Hyeokil Kwon is a Presbyterian pastor and a PhD student in Christian spirituality at the Graduate Theological Union, Berkeley.

For Thomas Merton, to narrate his spiritual journey is a process of finding his spiritual identity. In his autobiography, his self-identity is expressed in various titles and radically advances in his spiritual experiences. Merton's narration of the growth of his spiritual identity encourages and guides people to answer their own question, "Who am I". 

 

c. Anna Robertson – "Ministers of Silence: Innocence and Counter-Narratives in the Writings of Thomas Merton."

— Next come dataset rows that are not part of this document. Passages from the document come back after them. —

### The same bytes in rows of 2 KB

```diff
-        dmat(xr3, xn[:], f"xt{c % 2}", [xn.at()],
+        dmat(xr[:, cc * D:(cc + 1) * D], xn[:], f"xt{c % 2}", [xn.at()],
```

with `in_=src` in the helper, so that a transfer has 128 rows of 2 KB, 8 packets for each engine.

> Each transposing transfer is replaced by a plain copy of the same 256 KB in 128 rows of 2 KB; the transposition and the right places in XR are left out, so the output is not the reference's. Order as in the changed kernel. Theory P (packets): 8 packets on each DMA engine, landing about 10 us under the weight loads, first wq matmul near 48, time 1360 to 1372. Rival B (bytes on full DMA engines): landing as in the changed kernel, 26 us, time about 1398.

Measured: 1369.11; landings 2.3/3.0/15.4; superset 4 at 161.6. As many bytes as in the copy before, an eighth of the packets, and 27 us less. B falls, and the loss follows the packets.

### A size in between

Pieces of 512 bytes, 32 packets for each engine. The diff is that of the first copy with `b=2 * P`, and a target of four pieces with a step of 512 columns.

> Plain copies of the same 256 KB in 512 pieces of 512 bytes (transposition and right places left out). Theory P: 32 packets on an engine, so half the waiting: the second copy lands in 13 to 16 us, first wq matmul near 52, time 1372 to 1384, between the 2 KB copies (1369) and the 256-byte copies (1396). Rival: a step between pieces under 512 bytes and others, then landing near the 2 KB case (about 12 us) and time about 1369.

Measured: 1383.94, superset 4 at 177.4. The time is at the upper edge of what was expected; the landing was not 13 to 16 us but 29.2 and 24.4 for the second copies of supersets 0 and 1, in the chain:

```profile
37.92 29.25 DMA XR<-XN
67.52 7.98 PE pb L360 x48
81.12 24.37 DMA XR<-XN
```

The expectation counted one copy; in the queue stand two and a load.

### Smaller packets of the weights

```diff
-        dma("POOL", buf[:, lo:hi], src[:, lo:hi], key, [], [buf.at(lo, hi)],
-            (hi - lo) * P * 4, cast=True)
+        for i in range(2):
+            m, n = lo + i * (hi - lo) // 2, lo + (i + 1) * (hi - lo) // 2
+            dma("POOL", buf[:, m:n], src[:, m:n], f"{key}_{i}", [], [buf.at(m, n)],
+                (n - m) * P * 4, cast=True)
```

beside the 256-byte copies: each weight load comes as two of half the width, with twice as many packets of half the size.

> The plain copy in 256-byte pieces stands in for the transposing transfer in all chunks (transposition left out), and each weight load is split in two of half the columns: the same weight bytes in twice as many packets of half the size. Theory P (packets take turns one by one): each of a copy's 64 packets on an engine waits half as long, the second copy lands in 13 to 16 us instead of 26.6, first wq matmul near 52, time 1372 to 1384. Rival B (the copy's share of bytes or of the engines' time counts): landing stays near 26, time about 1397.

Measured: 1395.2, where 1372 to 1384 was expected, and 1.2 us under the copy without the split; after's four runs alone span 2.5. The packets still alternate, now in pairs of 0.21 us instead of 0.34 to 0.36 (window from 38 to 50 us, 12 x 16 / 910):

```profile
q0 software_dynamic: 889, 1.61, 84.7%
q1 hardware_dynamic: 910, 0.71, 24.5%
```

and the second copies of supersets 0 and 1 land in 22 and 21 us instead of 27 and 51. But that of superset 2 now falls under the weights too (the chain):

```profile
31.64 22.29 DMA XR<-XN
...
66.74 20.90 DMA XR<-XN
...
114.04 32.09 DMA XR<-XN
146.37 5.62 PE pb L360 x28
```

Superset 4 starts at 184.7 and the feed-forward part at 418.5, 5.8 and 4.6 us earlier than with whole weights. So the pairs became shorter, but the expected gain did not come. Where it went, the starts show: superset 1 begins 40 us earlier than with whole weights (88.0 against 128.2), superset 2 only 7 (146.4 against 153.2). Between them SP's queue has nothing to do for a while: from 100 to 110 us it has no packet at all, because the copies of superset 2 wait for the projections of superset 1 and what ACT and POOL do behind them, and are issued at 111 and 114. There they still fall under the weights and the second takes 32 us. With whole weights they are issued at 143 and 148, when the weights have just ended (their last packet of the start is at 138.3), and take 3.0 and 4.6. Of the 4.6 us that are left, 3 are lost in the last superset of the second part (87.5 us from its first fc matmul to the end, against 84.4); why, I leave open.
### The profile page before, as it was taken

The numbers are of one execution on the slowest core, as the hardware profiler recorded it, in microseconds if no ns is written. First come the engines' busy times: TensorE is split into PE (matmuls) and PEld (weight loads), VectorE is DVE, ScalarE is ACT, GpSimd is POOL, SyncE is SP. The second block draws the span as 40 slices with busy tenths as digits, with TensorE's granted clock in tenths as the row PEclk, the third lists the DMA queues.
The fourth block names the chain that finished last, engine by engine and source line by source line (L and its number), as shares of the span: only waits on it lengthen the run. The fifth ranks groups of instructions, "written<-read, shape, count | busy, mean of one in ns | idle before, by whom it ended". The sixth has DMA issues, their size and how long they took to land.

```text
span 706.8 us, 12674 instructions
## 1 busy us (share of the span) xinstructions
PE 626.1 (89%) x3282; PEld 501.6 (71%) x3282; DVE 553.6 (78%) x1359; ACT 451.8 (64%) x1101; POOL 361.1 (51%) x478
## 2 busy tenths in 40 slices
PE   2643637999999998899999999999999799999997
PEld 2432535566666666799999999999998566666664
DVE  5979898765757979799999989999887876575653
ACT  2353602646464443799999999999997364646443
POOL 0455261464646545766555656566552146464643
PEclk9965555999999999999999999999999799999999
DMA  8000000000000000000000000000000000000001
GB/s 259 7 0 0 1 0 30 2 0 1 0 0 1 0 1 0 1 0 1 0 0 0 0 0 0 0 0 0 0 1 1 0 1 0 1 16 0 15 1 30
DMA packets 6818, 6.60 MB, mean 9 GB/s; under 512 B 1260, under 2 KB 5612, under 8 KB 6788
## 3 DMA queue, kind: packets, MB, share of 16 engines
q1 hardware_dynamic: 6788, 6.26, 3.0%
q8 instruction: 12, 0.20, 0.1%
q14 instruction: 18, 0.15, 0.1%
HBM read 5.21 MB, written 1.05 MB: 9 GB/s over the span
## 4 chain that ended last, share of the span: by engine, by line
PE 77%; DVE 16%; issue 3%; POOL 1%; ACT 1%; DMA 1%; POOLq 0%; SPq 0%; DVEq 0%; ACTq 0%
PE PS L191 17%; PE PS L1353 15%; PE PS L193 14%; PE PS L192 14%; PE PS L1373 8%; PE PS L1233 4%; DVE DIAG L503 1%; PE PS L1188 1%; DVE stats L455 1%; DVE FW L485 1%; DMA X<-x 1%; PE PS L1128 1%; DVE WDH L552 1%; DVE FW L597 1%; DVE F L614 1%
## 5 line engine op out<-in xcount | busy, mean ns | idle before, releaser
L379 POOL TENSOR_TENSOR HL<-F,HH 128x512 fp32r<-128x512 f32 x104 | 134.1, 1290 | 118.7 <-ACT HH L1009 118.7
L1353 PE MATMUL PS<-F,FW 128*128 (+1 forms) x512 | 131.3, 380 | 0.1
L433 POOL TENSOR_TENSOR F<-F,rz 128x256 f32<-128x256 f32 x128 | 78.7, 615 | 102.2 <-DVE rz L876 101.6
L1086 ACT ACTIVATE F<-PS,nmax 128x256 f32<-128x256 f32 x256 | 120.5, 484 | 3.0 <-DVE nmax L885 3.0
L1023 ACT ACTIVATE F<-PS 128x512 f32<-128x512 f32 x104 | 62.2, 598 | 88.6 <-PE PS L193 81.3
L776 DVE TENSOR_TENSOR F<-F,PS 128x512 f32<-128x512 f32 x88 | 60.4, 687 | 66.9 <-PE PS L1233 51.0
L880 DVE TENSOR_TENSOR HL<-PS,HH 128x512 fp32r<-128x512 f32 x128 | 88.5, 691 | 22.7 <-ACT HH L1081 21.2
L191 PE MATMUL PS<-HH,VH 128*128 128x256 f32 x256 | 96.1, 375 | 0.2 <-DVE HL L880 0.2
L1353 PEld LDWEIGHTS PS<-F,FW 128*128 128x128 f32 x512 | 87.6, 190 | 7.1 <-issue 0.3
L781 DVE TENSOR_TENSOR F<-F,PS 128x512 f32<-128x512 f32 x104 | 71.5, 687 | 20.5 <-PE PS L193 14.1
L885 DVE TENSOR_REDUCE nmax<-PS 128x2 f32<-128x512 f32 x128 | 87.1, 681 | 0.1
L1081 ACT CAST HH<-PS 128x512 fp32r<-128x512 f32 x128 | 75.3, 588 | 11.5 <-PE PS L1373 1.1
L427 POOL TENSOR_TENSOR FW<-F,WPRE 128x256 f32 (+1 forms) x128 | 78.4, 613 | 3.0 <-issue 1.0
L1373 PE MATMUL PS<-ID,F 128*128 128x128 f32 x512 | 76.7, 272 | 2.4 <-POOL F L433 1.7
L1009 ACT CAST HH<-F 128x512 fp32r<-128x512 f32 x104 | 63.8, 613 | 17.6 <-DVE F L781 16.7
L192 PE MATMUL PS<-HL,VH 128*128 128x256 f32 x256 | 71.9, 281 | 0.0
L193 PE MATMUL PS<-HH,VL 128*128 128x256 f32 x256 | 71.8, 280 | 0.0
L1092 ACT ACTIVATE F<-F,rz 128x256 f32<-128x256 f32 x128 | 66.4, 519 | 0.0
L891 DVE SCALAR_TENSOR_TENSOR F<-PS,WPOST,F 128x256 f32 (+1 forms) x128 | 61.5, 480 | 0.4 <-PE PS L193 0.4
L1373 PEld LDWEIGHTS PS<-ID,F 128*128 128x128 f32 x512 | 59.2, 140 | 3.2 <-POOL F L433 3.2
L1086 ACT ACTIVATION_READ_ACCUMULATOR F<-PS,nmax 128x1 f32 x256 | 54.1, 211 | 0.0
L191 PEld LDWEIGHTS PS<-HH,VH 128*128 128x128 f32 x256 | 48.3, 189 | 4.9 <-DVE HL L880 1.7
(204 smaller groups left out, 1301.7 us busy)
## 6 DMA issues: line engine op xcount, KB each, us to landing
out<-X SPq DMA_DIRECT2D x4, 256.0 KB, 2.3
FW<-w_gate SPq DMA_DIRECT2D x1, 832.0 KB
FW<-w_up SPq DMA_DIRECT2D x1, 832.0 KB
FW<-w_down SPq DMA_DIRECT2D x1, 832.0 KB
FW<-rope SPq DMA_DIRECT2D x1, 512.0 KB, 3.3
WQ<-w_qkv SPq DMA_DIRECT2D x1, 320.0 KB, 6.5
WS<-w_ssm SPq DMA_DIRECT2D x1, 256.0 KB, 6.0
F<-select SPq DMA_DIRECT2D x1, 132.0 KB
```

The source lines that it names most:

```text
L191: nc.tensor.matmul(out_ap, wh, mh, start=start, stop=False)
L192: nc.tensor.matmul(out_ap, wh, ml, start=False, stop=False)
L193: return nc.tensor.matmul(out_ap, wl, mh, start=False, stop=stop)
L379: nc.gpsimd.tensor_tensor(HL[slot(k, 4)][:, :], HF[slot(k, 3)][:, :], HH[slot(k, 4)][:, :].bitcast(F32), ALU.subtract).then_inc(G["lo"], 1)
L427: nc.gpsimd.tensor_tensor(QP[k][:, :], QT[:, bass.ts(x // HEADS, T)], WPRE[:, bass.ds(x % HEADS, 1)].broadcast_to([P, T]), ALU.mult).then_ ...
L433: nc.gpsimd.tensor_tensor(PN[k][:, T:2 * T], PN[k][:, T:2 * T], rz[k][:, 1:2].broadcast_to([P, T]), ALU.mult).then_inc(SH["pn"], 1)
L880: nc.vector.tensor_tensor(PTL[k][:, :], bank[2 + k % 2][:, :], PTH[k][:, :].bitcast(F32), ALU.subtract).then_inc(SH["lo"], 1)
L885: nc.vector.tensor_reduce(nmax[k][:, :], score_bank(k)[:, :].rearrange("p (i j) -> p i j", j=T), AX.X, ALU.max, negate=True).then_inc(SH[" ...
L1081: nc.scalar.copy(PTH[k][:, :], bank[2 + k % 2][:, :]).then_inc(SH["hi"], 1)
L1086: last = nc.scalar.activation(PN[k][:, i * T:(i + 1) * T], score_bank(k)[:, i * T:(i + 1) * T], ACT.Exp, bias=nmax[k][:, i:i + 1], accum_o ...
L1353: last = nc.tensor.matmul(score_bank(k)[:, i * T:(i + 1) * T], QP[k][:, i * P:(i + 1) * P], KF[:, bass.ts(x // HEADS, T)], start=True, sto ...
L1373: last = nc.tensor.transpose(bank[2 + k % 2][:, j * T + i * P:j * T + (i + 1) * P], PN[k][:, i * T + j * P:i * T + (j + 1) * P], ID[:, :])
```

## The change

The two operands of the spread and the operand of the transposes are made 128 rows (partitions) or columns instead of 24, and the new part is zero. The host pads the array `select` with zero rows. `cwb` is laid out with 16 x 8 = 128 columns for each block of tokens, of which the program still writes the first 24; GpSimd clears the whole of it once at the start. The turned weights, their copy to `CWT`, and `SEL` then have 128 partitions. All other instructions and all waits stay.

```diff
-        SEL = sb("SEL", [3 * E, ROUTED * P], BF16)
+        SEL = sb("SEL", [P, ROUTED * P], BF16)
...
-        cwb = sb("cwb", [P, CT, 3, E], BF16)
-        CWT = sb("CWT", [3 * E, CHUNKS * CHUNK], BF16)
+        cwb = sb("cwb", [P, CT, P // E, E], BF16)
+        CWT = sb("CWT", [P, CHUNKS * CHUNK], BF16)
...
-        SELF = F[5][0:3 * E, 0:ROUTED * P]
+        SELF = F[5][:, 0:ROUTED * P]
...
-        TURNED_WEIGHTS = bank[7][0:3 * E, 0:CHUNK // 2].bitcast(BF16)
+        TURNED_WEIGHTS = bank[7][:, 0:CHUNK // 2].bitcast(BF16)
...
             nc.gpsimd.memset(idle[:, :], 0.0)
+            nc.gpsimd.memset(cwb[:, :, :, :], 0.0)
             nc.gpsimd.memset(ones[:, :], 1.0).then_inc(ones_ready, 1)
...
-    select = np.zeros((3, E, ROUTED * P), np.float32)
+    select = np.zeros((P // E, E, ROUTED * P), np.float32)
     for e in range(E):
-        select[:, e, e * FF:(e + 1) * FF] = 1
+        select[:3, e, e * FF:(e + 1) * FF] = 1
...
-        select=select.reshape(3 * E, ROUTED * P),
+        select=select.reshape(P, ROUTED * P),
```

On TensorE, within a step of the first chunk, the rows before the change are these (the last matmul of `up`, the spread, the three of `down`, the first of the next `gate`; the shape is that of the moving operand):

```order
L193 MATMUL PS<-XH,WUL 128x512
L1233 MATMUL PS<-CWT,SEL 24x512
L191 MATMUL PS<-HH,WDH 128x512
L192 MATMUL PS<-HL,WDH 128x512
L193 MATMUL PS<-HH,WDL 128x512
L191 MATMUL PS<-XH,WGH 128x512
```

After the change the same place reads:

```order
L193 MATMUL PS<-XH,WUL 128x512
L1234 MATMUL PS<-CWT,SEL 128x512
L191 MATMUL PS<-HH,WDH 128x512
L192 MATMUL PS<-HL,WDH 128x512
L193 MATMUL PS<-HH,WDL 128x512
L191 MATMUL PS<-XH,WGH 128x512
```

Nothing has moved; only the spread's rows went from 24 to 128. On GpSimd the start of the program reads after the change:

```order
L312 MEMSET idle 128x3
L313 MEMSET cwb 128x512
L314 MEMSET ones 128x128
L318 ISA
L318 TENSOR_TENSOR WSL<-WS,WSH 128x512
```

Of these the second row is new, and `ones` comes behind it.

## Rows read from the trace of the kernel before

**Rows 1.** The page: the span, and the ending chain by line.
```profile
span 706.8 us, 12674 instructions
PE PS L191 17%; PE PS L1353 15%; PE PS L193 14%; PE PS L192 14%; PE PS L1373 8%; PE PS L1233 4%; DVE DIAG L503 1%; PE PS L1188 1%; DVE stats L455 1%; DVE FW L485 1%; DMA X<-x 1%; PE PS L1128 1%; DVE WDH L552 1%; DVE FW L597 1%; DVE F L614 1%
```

Anna Robertson is a Master of Divinity student at the STM at Boston College. She studied historical memory and grassroots narrative construction in El Salvador.

This paper analyzes the role of the poet/prophet in Merton's writings as "minister of silence" to a world of disjointed noise. Referencing Merton's "innocence of the poet," it suggests how scholars and communities might displace oppressive narratives and retrieve narratives which better reflect the Kingdom of God.

 

d. Lilin Wu - "Present is a Gift: What Thomas Merton teaches us to enjoy our ordinary life?"

Lilin Wu is a PhD candidate of Peking University writing her dissertation on Thomas Merton’s contemplation.

For Merton, at first he thought monastic life only means prayer and contemplation but later he slowly find to be a contemplative means to pray in every time, cleaning the washroom, cooking, helping novices, listening the guest … Life needs be enjoyed and appreciated, which is at last in Chuang Tzu, Merton found the soul-mate. In this line, my paper will follow Merton's life and showing how Merton teaches us to enjoy life.